*Work to complete*
What comes back must be the data itself, retyped exactly.

*Dataset entries*
↓

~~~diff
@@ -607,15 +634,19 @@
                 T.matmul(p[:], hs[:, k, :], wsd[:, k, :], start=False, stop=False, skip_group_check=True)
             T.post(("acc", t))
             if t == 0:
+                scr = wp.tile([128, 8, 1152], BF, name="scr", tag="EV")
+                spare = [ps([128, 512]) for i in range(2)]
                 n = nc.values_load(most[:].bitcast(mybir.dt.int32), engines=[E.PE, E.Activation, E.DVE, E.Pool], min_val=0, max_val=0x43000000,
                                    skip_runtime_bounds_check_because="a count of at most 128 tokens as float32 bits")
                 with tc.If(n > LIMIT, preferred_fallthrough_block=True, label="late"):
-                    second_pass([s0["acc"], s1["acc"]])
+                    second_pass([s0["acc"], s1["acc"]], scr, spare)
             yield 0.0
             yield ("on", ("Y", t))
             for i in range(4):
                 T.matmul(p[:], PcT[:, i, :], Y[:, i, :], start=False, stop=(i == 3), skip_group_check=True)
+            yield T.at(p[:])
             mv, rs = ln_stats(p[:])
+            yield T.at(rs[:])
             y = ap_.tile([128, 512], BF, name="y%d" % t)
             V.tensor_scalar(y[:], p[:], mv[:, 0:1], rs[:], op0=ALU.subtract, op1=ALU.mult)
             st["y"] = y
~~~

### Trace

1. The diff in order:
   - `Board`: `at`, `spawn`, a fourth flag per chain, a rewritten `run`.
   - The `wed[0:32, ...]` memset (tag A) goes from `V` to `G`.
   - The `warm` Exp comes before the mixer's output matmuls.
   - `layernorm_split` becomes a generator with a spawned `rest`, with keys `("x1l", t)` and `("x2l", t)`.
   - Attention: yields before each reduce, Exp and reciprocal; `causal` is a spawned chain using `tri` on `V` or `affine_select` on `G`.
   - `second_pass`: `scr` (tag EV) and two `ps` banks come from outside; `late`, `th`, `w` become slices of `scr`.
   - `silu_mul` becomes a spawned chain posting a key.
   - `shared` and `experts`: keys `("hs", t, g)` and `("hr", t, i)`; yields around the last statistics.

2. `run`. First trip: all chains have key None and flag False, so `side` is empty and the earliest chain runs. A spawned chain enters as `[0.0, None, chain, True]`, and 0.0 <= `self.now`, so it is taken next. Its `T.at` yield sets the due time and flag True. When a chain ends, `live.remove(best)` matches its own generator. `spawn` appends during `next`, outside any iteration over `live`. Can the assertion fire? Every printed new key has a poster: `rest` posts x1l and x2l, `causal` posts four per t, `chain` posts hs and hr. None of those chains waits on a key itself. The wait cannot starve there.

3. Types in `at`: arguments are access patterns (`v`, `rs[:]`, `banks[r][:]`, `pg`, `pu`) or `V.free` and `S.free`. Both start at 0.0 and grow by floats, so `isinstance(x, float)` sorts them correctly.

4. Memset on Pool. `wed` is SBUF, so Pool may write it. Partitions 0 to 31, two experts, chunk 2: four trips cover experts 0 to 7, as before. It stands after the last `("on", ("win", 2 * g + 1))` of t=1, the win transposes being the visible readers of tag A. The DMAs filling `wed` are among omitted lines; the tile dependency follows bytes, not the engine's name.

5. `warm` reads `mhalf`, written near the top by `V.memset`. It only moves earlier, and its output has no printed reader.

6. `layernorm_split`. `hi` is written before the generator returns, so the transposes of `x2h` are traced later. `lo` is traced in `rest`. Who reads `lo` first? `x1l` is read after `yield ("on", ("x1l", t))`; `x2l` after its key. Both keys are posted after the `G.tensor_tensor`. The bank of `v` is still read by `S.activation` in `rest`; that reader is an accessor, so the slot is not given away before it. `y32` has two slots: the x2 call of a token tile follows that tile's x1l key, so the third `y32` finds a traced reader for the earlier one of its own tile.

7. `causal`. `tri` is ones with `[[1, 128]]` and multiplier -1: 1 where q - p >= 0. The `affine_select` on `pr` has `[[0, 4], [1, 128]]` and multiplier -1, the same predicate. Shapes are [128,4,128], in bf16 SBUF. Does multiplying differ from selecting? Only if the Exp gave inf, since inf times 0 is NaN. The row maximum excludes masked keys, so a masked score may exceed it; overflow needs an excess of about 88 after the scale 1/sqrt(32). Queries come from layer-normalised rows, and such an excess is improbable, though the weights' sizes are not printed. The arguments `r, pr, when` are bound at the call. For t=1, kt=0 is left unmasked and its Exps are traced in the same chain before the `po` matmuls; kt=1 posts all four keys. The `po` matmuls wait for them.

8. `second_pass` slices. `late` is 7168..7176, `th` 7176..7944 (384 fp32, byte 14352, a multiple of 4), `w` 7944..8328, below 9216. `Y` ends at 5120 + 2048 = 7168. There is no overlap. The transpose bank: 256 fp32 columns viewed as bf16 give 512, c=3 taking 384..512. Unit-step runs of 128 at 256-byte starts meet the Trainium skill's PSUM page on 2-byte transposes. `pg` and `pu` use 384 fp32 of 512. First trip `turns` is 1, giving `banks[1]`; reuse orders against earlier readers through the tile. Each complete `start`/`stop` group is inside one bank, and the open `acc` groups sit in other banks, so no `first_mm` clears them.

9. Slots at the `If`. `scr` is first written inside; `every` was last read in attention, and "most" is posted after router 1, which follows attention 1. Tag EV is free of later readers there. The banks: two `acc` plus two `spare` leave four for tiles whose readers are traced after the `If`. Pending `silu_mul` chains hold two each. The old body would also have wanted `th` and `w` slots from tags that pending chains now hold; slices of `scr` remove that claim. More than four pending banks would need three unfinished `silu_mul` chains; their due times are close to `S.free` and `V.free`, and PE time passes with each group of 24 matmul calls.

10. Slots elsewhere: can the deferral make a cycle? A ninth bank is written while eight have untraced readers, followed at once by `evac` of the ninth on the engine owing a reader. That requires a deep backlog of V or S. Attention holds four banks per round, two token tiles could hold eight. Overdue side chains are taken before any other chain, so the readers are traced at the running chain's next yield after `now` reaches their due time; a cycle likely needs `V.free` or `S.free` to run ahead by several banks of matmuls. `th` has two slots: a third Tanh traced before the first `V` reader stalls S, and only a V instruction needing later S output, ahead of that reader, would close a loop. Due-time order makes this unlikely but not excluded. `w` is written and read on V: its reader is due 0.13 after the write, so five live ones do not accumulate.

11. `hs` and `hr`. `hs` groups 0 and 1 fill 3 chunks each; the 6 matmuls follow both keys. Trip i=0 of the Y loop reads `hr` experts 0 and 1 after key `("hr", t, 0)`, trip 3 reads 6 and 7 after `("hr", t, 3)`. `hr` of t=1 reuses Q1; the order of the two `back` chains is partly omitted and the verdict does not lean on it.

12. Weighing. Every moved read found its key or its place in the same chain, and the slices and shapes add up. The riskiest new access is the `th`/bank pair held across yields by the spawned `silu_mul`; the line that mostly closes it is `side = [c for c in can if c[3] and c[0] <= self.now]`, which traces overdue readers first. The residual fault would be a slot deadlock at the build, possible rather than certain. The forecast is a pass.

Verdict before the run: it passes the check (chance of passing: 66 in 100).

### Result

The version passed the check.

↑

*Finished exercise*
~~~diff
@@ -607,15 +634,19 @@
                 T.matmul(p[:], hs[:, k, :], wsd[:, k, :], start=False, stop=False, skip_group_check=True)
             T.post(("acc", t))
             if t == 0:
+                scr = wp.tile([128, 8, 1152], BF, name="scr", tag="EV")
+                spare = [ps([128, 512]) for i in range(2)]
                 n = nc.values_load(most[:].bitcast(mybir.dt.int32), engines=[E.PE, E.Activation, E.DVE, E.Pool], min_val=0, max_val=0x43000000,
                                    skip_runtime_bounds_check_because="a count of at most 128 tokens as float32 bits")
                 with tc.If(n > LIMIT, preferred_fallthrough_block=True, label="late"):
-                    second_pass([s0["acc"], s1["acc"]])
+                    second_pass([s0["acc"], s1["acc"]], scr, spare)
             yield 0.0
             yield ("on", ("Y", t))
             for i in range(4):
                 T.matmul(p[:], PcT[:, i, :], Y[:, i, :], start=False, stop=(i == 3), skip_group_check=True)
+            yield T.at(p[:])
             mv, rs = ln_stats(p[:])
+            yield T.at(rs[:])
             y = ap_.tile([128, 512], BF, name="y%d" % t)
             V.tensor_scalar(y[:], p[:], mv[:, 0:1], rs[:], op0=ALU.subtract, op1=ALU.mult)
             st["y"] = y
~~~

### Trace

1. The diff in order:
   - `Board`: `at`, `spawn`, a fourth flag per chain, a rewritten `run`.
   - The `wed[0:32, ...]` memset (tag A) goes from `V` to `G`.
   - The `warm` Exp comes before the mixer's output matmuls.
   - `layernorm_split` becomes a generator with a spawned `rest`, with keys `("x1l", t)` and `("x2l", t)`.
   - Attention: yields before each reduce, Exp and reciprocal; `causal` is a spawned chain using `tri` on `V` or `affine_select` on `G`.
   - `second_pass`: `scr` (tag EV) and two `ps` banks come from outside; `late`, `th`, `w` become slices of `scr`.
   - `silu_mul` becomes a spawned chain posting a key.
   - `shared` and `experts`: keys `("hs", t, g)` and `("hr", t, i)`; yields around the last statistics.

2. `run`. First trip: all chains have key None and flag False, so `side` is empty and the earliest chain runs. A spawned chain enters as `[0.0, None, chain, True]`, and 0.0 <= `self.now`, so it is taken next. Its `T.at` yield sets the due time and flag True. When a chain ends, `live.remove(best)` matches its own generator. `spawn` appends during `next`, outside any iteration over `live`. Can the assertion fire? Every printed new key has a poster: `rest` posts x1l and x2l, `causal` posts four per t, `chain` posts hs and hr. None of those chains waits on a key itself. The wait cannot starve there.

3. Types in `at`: arguments are access patterns (`v`, `rs[:]`, `banks[r][:]`, `pg`, `pu`) or `V.free` and `S.free`. Both start at 0.0 and grow by floats, so `isinstance(x, float)` sorts them correctly.

4. Memset on Pool. `wed` is SBUF, so Pool may write it. Partitions 0 to 31, two experts, chunk 2: four trips cover experts 0 to 7, as before. It stands after the last `("on", ("win", 2 * g + 1))` of t=1, the win transposes being the visible readers of tag A. The DMAs filling `wed` are among omitted lines; the tile dependency follows bytes, not the engine's name.

5. `warm` reads `mhalf`, written near the top by `V.memset`. It only moves earlier, and its output has no printed reader.

6. `layernorm_split`. `hi` is written before the generator returns, so the transposes of `x2h` are traced later. `lo` is traced in `rest`. Who reads `lo` first? `x1l` is read after `yield ("on", ("x1l", t))`; `x2l` after its key. Both keys are posted after the `G.tensor_tensor`. The bank of `v` is still read by `S.activation` in `rest`; that reader is an accessor, so the slot is not given away before it. `y32` has two slots: the x2 call of a token tile follows that tile's x1l key, so the third `y32` finds a traced reader for the earlier one of its own tile.

7. `causal`. `tri` is ones with `[[1, 128]]` and multiplier -1: 1 where q - p >= 0. The `affine_select` on `pr` has `[[0, 4], [1, 128]]` and multiplier -1, the same predicate. Shapes are [128,4,128], in bf16 SBUF. Does multiplying differ from selecting? Only if the Exp gave inf, since inf times 0 is NaN. The row maximum excludes masked keys, so a masked score may exceed it; overflow needs an excess of about 88 after the scale 1/sqrt(32). Queries come from layer-normalised rows, and such an excess is improbable, though the weights' sizes are not printed. The arguments `r, pr, when` are bound at the call. For t=1, kt=0 is left unmasked and its Exps are traced in the same chain before the `po` matmuls; kt=1 posts all four keys. The `po` matmuls wait for them.

8. `second_pass` slices. `late` is 7168..7176, `th` 7176..7944 (384 fp32, byte 14352, a multiple of 4), `w` 7944..8328, below 9216. `Y` ends at 5120 + 2048 = 7168. There is no overlap. The transpose bank: 256 fp32 columns viewed as bf16 give 512, c=3 taking 384..512. Unit-step runs of 128 at 256-byte starts meet the Trainium skill's PSUM page on 2-byte transposes. `pg` and `pu` use 384 fp32 of 512. First trip `turns` is 1, giving `banks[1]`; reuse orders against earlier readers through the tile. Each complete `start`/`stop` group is inside one bank, and the open `acc` groups sit in other banks, so no `first_mm` clears them.

9. Slots at the `If`. `scr` is first written inside; `every` was last read in attention, and "most" is posted after router 1, which follows attention 1. Tag EV is free of later readers there. The banks: two `acc` plus two `spare` leave four for tiles whose readers are traced after the `If`. Pending `silu_mul` chains hold two each. The old body would also have wanted `th` and `w` slots from tags that pending chains now hold; slices of `scr` remove that claim. More than four pending banks would need three unfinished `silu_mul` chains; their due times are close to `S.free` and `V.free`, and PE time passes with each group of 24 matmul calls.

10. Slots elsewhere: can the deferral make a cycle? A ninth bank is written while eight have untraced readers, followed at once by `evac` of the ninth on the engine owing a reader. That requires a deep backlog of V or S. Attention holds four banks per round, two token tiles could hold eight. Overdue side chains are taken before any other chain, so the readers are traced at the running chain's next yield after `now` reaches their due time; a cycle likely needs `V.free` or `S.free` to run ahead by several banks of matmuls. `th` has two slots: a third Tanh traced before the first `V` reader stalls S, and only a V instruction needing later S output, ahead of that reader, would close a loop. Due-time order makes this unlikely but not excluded. `w` is written and read on V: its reader is due 0.13 after the write, so five live ones do not accumulate.

11. `hs` and `hr`. `hs` groups 0 and 1 fill 3 chunks each; the 6 matmuls follow both keys. Trip i=0 of the Y loop reads `hr` experts 0 and 1 after key `("hr", t, 0)`, trip 3 reads 6 and 7 after `("hr", t, 3)`. `hr` of t=1 reuses Q1; the order of the two `back` chains is partly omitted and the verdict does not lean on it.

12. Weighing. Every moved read found its key or its place in the same chain, and the slices and shapes add up. The riskiest new access is the `th`/bank pair held across yields by the spawned `silu_mul`; the line that mostly closes it is `side = [c for c in can if c[3] and c[0] <= self.now]`, which traces overdue readers first. The residual fault would be a slot deadlock at the build, possible rather than certain. The forecast is a pass.

Verdict before the run: it passes the check (chance of passing: 66 in 100).

### Result

The version passed the check.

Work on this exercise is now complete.